Clinical significance of immature reticulocyte fraction determined by automated reticulocyte counting

Affiliations
  • PMID: 9208980

Clinical significance of immature reticulocyte fraction determined by automated reticulocyte counting

C C Chang et al. Am J Clin Pathol. 1997 Jul.

Abstract

The Sysmex R-3000 (TOA Medical Electronics, Kobe, Japan) evaluates maturation of reticulocytes by quantitating the fraction of reticulocytes within low-, middle-, and high-fluorescence intensity regions. We defined the immature reticulocyte fraction (IRF) as the sum of the fraction of high-fluorescence intensity regions plus the fraction of middle-fluorescence intensity regions. Then, we studied the clinical significance of IRF in the evaluation of anemia by comparing the IRF with the absolute reticulocyte count (ARC) and with the reticulocyte production index (RPI) and by reviewing pertinent clinical information about the patients. In the study, 132 specimens from 102 patients undergoing evaluation of anemia were analyzed. By using simple regression analysis, our results showed that the IRF has a weak but significantly positive correlation with ARC and with RPI, indicating that IRF is an additional useful parameter to evaluate the erythropoietic activity in anemia.

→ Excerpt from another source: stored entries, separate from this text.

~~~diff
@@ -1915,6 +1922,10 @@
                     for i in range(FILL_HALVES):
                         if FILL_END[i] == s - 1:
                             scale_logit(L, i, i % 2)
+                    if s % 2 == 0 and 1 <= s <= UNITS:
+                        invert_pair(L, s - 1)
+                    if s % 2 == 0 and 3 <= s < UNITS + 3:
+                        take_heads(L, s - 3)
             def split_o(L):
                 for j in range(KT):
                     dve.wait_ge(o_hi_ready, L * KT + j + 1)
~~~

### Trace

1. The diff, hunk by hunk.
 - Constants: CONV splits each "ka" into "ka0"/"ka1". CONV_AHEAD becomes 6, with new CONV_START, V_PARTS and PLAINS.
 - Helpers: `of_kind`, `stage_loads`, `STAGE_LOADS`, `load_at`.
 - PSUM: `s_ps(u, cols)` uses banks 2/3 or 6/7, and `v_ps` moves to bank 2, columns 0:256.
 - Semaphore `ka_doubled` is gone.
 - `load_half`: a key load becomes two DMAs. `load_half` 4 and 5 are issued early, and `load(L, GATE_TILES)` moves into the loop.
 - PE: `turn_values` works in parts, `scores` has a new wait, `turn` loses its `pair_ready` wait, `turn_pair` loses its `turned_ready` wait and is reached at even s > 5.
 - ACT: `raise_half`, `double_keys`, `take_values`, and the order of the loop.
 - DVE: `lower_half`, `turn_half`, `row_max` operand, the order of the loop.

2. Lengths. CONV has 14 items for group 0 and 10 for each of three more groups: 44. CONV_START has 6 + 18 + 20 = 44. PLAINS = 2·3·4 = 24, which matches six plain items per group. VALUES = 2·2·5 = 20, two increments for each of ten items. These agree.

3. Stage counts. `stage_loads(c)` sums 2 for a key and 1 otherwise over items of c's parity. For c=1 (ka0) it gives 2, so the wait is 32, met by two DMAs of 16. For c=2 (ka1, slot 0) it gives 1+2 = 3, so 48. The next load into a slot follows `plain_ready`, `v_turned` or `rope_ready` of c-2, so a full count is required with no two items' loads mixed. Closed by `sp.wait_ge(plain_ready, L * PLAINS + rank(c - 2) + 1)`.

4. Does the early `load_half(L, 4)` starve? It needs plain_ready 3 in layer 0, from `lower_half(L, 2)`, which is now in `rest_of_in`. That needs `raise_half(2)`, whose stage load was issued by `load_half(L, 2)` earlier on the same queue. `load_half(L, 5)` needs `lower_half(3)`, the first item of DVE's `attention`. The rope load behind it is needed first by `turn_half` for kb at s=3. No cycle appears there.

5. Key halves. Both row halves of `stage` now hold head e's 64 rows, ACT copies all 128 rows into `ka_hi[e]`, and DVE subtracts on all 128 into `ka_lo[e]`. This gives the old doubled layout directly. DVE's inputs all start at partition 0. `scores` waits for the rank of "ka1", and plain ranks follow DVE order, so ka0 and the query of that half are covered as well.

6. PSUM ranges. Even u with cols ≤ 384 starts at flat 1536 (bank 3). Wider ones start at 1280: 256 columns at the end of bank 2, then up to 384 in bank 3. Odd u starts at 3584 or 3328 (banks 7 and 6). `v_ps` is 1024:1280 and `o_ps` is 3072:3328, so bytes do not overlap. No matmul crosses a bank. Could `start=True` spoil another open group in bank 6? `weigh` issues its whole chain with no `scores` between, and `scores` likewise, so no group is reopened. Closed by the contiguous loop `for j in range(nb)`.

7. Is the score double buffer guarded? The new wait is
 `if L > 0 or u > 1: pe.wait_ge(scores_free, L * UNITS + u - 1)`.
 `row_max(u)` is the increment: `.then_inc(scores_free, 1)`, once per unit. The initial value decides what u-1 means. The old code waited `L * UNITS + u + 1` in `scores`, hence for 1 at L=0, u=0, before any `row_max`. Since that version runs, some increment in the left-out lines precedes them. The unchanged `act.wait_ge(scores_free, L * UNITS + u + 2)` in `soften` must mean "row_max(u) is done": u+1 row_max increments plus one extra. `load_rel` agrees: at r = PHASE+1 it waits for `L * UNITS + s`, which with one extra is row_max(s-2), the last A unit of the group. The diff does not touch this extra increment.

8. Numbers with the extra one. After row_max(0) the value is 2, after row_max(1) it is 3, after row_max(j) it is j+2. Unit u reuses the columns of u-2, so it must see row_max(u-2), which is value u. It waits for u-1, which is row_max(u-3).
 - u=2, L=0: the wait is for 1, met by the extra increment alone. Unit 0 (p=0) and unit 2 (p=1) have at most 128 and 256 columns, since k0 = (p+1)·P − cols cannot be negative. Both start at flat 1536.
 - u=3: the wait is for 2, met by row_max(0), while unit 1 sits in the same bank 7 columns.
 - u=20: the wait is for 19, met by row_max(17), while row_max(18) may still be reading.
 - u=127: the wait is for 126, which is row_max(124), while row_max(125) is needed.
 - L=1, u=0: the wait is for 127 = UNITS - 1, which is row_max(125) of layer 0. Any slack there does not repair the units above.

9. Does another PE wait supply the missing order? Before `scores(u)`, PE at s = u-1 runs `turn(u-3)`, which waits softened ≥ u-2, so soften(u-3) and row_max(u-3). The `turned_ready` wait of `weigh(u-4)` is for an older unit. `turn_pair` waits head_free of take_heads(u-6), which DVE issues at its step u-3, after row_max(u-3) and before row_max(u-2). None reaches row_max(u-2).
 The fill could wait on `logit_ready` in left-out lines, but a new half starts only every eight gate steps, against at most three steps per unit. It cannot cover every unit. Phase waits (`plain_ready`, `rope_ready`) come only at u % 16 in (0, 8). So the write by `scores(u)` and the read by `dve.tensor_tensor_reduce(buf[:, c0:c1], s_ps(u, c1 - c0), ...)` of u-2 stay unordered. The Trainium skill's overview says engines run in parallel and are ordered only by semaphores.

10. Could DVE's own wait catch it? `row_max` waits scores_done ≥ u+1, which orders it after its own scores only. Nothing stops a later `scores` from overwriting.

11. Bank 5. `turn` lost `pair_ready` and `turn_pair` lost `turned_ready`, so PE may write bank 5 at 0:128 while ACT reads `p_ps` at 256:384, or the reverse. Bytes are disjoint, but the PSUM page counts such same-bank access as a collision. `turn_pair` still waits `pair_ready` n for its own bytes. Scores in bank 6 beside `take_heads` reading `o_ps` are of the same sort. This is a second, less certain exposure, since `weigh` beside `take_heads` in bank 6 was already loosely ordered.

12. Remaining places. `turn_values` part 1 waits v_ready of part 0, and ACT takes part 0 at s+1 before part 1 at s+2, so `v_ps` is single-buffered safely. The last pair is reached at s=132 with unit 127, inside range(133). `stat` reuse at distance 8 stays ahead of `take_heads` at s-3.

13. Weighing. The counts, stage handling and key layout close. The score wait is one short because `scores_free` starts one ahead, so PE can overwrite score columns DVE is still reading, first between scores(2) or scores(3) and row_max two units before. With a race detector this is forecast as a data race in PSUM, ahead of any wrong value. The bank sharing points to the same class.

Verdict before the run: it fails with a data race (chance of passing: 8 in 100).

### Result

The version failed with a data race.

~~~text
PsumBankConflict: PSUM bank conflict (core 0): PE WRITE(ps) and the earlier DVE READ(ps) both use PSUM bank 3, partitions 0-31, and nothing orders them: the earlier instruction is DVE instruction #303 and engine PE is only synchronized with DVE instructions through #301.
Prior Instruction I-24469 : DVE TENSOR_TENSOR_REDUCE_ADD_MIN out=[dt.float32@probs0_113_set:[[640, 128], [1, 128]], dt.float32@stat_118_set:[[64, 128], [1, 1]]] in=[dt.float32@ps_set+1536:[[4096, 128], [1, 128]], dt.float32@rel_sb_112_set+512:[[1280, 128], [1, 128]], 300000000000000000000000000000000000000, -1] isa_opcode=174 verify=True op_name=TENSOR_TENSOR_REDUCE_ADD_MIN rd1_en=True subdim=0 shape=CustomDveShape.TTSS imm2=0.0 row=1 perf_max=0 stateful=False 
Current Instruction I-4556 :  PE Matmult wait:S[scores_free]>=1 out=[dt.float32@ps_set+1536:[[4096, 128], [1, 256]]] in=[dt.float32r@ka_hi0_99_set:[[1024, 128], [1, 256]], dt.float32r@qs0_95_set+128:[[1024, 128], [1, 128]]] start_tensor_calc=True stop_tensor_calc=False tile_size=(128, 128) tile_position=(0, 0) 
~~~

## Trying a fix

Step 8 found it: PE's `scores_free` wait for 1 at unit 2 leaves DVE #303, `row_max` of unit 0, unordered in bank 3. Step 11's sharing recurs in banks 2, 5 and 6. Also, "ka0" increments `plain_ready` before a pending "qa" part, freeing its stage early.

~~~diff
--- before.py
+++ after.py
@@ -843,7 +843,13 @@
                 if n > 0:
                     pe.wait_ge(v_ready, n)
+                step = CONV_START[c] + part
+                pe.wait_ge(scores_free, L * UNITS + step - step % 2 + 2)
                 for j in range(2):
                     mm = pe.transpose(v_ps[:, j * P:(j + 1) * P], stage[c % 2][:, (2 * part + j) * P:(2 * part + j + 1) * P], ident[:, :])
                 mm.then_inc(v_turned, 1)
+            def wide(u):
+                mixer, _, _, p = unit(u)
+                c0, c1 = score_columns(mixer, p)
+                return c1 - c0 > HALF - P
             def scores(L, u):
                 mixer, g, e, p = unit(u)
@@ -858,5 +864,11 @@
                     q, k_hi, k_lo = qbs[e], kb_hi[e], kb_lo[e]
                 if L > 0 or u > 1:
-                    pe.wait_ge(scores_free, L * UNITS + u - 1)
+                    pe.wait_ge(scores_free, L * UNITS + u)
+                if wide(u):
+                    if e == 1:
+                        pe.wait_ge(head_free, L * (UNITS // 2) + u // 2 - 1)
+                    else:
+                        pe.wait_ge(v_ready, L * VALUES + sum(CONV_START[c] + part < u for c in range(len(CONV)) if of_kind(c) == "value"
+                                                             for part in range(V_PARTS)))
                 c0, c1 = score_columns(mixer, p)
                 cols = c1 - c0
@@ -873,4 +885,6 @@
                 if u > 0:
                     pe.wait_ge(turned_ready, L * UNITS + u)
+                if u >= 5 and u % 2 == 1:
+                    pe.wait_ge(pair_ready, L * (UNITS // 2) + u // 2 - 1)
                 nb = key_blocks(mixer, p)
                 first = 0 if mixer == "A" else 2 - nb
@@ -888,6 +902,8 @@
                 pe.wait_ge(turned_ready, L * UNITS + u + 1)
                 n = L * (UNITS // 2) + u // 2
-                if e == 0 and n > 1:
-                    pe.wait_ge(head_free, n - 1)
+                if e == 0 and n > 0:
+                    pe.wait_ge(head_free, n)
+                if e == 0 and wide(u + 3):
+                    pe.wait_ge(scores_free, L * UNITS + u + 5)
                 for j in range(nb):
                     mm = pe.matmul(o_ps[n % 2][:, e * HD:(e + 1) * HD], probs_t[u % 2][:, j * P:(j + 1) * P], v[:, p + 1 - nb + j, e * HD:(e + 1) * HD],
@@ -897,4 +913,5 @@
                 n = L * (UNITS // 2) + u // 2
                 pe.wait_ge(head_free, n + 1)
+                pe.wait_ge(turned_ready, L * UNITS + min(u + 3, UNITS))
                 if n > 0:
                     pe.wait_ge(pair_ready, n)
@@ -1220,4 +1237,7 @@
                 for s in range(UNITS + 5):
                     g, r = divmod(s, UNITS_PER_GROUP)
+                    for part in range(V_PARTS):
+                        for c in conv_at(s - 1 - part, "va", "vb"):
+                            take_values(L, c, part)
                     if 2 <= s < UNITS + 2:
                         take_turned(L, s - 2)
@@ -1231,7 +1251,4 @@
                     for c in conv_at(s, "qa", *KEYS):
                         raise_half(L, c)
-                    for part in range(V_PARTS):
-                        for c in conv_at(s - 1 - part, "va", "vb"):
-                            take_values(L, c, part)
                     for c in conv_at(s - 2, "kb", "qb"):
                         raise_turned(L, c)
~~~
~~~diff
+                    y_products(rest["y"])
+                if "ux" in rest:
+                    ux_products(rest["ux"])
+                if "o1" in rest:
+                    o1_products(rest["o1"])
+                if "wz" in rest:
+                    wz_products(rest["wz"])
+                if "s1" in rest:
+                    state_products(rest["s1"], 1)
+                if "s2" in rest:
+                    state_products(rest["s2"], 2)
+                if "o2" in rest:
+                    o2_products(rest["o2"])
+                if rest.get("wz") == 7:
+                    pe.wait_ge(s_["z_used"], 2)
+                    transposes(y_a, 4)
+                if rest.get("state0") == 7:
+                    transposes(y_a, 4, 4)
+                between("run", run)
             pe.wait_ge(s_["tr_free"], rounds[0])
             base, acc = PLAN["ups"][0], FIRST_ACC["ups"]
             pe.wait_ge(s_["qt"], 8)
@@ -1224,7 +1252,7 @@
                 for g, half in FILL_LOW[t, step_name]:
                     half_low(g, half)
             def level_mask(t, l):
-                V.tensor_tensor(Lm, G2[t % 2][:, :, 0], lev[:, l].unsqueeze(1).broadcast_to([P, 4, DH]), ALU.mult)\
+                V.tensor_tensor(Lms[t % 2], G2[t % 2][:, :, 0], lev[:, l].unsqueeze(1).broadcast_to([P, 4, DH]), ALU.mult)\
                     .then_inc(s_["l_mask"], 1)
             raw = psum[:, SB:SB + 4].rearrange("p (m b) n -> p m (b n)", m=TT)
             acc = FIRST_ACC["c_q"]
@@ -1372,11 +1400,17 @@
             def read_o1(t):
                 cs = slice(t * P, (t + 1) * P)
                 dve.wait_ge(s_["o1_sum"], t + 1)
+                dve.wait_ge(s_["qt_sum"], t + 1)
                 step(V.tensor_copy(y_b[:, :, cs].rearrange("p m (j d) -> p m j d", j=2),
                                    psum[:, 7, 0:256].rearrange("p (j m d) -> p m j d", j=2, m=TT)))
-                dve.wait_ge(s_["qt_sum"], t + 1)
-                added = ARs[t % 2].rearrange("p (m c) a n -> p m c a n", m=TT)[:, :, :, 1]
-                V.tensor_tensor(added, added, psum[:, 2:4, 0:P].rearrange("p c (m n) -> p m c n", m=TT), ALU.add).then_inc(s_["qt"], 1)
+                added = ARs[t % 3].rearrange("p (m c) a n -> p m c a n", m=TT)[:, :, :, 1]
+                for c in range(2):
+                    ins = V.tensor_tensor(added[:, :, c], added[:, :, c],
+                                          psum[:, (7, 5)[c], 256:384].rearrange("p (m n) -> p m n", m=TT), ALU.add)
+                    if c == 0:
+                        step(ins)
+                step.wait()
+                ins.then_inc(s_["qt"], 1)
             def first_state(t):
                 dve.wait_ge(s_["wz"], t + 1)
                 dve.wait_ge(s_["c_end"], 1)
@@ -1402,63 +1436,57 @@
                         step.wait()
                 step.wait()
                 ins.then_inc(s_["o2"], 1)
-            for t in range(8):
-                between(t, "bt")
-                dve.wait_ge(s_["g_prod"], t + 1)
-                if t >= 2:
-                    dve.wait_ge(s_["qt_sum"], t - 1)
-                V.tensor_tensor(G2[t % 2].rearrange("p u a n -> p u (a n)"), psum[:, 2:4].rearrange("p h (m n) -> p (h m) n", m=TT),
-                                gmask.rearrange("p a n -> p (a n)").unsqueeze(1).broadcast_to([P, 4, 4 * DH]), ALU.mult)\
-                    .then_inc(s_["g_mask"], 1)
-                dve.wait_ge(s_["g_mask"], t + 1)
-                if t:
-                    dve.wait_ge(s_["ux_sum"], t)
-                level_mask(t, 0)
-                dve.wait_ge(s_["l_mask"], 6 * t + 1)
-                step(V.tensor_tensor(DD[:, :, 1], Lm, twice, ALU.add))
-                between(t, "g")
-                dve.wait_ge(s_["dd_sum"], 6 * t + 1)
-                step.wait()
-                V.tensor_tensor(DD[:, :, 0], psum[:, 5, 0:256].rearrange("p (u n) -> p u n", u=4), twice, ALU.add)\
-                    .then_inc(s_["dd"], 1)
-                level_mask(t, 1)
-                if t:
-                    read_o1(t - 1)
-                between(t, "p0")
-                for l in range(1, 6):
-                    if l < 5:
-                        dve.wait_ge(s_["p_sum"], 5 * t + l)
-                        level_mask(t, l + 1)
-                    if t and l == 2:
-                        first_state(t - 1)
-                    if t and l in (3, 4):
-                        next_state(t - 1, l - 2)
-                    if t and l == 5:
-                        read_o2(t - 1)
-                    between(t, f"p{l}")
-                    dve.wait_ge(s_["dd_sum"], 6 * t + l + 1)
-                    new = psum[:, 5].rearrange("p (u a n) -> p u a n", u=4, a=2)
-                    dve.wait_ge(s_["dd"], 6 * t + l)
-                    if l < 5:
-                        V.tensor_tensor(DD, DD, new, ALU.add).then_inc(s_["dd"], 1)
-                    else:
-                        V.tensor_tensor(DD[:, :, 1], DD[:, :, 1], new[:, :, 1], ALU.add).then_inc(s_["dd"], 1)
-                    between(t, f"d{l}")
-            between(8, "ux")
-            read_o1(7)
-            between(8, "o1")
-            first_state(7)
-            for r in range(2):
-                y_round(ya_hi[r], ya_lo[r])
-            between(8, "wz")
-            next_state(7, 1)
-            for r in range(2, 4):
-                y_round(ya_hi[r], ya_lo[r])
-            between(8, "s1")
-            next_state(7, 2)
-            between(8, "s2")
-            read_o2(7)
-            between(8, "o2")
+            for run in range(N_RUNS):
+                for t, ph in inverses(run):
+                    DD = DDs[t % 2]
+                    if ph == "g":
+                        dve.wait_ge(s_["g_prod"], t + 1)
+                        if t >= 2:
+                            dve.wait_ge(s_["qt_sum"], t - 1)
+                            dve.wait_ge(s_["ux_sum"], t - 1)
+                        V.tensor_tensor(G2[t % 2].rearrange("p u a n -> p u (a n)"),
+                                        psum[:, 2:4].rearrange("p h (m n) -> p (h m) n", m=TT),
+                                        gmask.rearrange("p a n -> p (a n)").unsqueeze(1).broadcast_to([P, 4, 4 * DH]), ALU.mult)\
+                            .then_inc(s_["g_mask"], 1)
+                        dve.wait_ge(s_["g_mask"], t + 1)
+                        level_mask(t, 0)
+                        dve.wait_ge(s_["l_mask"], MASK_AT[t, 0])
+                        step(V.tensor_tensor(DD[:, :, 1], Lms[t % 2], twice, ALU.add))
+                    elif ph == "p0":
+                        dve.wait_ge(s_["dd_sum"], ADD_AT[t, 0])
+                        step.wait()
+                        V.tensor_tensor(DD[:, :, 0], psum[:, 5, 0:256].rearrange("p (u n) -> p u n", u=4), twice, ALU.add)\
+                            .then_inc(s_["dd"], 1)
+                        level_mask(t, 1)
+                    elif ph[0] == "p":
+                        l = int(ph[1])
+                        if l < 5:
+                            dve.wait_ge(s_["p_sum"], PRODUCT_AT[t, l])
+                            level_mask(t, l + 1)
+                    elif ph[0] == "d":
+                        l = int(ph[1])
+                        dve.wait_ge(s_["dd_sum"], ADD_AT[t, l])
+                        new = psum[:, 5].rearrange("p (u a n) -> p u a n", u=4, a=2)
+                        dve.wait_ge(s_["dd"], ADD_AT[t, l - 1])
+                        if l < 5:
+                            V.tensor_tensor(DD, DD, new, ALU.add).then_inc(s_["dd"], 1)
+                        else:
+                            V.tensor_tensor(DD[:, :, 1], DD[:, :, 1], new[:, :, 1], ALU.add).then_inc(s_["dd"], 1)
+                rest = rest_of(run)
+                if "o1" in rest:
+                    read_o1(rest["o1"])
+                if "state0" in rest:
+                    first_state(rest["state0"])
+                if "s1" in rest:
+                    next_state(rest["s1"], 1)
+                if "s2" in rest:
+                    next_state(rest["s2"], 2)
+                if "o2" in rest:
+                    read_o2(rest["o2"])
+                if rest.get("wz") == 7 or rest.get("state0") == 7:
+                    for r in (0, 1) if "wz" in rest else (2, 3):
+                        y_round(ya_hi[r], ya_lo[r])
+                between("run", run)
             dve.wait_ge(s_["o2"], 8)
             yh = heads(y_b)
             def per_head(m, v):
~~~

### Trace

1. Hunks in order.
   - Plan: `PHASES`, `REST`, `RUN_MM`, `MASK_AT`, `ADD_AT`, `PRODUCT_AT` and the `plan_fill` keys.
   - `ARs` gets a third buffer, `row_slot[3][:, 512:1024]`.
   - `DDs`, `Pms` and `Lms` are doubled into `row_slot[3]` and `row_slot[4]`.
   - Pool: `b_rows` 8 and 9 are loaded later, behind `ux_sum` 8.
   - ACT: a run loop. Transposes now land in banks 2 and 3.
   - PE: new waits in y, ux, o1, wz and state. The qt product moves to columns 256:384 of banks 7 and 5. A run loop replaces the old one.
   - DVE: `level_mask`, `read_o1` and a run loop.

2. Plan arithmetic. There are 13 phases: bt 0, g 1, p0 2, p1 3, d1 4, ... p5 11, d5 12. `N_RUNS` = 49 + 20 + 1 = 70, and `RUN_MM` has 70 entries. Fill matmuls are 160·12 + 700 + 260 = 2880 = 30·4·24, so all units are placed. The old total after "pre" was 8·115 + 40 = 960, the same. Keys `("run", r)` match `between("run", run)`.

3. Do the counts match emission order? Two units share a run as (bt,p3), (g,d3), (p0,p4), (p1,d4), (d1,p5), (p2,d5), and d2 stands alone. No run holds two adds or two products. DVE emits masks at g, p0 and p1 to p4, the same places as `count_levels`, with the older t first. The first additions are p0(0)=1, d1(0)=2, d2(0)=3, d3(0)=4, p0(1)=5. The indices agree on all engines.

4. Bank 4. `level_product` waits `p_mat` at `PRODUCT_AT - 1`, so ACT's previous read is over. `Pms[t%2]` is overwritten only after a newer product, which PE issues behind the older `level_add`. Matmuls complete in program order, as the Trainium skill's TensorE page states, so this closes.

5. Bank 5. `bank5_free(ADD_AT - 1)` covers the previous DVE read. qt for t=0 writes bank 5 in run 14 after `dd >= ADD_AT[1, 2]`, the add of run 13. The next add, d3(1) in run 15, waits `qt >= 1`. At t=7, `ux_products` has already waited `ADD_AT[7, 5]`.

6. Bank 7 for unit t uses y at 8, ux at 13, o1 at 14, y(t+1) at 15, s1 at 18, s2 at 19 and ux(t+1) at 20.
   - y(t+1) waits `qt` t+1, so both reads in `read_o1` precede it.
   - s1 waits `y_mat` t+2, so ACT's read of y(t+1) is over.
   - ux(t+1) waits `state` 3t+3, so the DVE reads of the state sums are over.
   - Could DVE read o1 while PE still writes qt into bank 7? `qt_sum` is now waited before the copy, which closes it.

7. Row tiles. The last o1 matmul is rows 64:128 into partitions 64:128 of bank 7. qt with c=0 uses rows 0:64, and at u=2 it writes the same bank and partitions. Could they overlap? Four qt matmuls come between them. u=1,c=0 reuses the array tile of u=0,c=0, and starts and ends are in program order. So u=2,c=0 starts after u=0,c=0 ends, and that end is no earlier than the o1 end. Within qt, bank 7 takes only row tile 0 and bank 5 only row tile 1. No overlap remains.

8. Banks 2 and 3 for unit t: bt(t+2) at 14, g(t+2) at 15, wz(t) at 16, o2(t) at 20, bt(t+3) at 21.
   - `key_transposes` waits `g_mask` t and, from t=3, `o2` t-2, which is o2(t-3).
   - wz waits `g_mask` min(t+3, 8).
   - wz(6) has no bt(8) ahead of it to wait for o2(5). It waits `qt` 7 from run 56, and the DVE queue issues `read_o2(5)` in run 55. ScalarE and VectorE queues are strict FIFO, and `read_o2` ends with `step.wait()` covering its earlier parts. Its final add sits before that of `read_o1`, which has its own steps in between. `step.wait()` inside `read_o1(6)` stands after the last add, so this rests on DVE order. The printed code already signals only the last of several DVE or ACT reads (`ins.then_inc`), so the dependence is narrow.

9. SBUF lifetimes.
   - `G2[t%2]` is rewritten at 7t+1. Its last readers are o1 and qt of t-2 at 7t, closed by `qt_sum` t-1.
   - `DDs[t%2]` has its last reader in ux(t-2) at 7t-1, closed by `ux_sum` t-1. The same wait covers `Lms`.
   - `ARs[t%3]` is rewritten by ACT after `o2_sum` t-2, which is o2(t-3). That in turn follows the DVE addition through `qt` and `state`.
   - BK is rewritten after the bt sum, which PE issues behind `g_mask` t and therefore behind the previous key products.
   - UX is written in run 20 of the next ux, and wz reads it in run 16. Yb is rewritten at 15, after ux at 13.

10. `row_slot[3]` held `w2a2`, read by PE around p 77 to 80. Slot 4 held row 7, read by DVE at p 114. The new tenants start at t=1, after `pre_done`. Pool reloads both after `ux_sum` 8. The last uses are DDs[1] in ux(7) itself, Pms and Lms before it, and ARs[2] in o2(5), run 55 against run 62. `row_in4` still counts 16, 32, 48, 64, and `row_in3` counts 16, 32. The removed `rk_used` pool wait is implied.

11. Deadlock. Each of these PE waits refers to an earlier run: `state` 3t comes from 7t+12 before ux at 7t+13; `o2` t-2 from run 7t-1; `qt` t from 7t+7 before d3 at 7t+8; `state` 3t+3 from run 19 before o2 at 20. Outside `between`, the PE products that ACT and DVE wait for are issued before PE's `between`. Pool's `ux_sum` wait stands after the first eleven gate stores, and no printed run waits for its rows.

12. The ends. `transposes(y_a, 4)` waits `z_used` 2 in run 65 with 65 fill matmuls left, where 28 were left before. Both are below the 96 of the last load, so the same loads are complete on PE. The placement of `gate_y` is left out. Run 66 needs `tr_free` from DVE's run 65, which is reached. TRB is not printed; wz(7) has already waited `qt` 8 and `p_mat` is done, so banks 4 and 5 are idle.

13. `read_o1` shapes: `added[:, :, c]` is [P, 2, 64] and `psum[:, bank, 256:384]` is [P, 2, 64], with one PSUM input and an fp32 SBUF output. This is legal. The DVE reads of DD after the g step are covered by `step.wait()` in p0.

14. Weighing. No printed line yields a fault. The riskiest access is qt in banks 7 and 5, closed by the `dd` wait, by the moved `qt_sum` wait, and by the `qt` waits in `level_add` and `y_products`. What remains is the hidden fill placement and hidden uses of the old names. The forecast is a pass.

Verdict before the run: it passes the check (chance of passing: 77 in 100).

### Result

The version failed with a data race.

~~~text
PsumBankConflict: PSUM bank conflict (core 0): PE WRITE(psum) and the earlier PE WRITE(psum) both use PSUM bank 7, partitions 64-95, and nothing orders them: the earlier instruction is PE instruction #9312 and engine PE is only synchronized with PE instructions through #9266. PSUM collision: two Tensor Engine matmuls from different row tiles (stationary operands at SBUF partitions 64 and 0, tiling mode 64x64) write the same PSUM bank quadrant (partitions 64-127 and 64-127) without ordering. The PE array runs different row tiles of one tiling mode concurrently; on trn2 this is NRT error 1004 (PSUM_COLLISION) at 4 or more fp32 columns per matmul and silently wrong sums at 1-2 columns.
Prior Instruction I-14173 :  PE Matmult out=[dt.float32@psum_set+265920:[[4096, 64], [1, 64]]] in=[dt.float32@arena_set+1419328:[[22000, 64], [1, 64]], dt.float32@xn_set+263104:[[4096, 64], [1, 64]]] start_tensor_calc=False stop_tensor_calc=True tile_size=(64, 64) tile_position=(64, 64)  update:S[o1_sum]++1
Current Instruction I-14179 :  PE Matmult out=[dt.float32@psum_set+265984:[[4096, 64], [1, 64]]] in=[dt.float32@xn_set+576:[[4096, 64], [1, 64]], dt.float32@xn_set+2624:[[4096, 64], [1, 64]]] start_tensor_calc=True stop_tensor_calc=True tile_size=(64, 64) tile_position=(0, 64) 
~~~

Interpretation by integrating IRF and reticulocyte enumeration (ARC and RPI) provided useful information for further subclassification of anemia. Increased IRF (IRF > or = 0.23) and increased ARC generally indicated an adequate erythroid response to anemia. All but three specimens with an IRF less than 0.23 showed an RPI of 2 or less. These specimens were from patients with underlying diseases known to lead to decreased erythropoietic activity, predominantly chronic renal insufficiency. Specimens with a subnormal or normal ARC (with a corresponding RPI < or = 2) but with an IRF of more than 0.23 were from patients with various underlying conditions, including acute infection, iron deficiency anemia, human immunodeficiency virus infection, sickle disease with crisis, pregnancy, and myelodysplastic syndrome. Our results indicate that an IRF of 0.23 or less in patients with anemia reflects bone marrow that is nonresponsive or underresponsive to the anemia. Patients with an increased IRF (IRF > or = 0.23) may require further examination to clarify the cause of the anemia.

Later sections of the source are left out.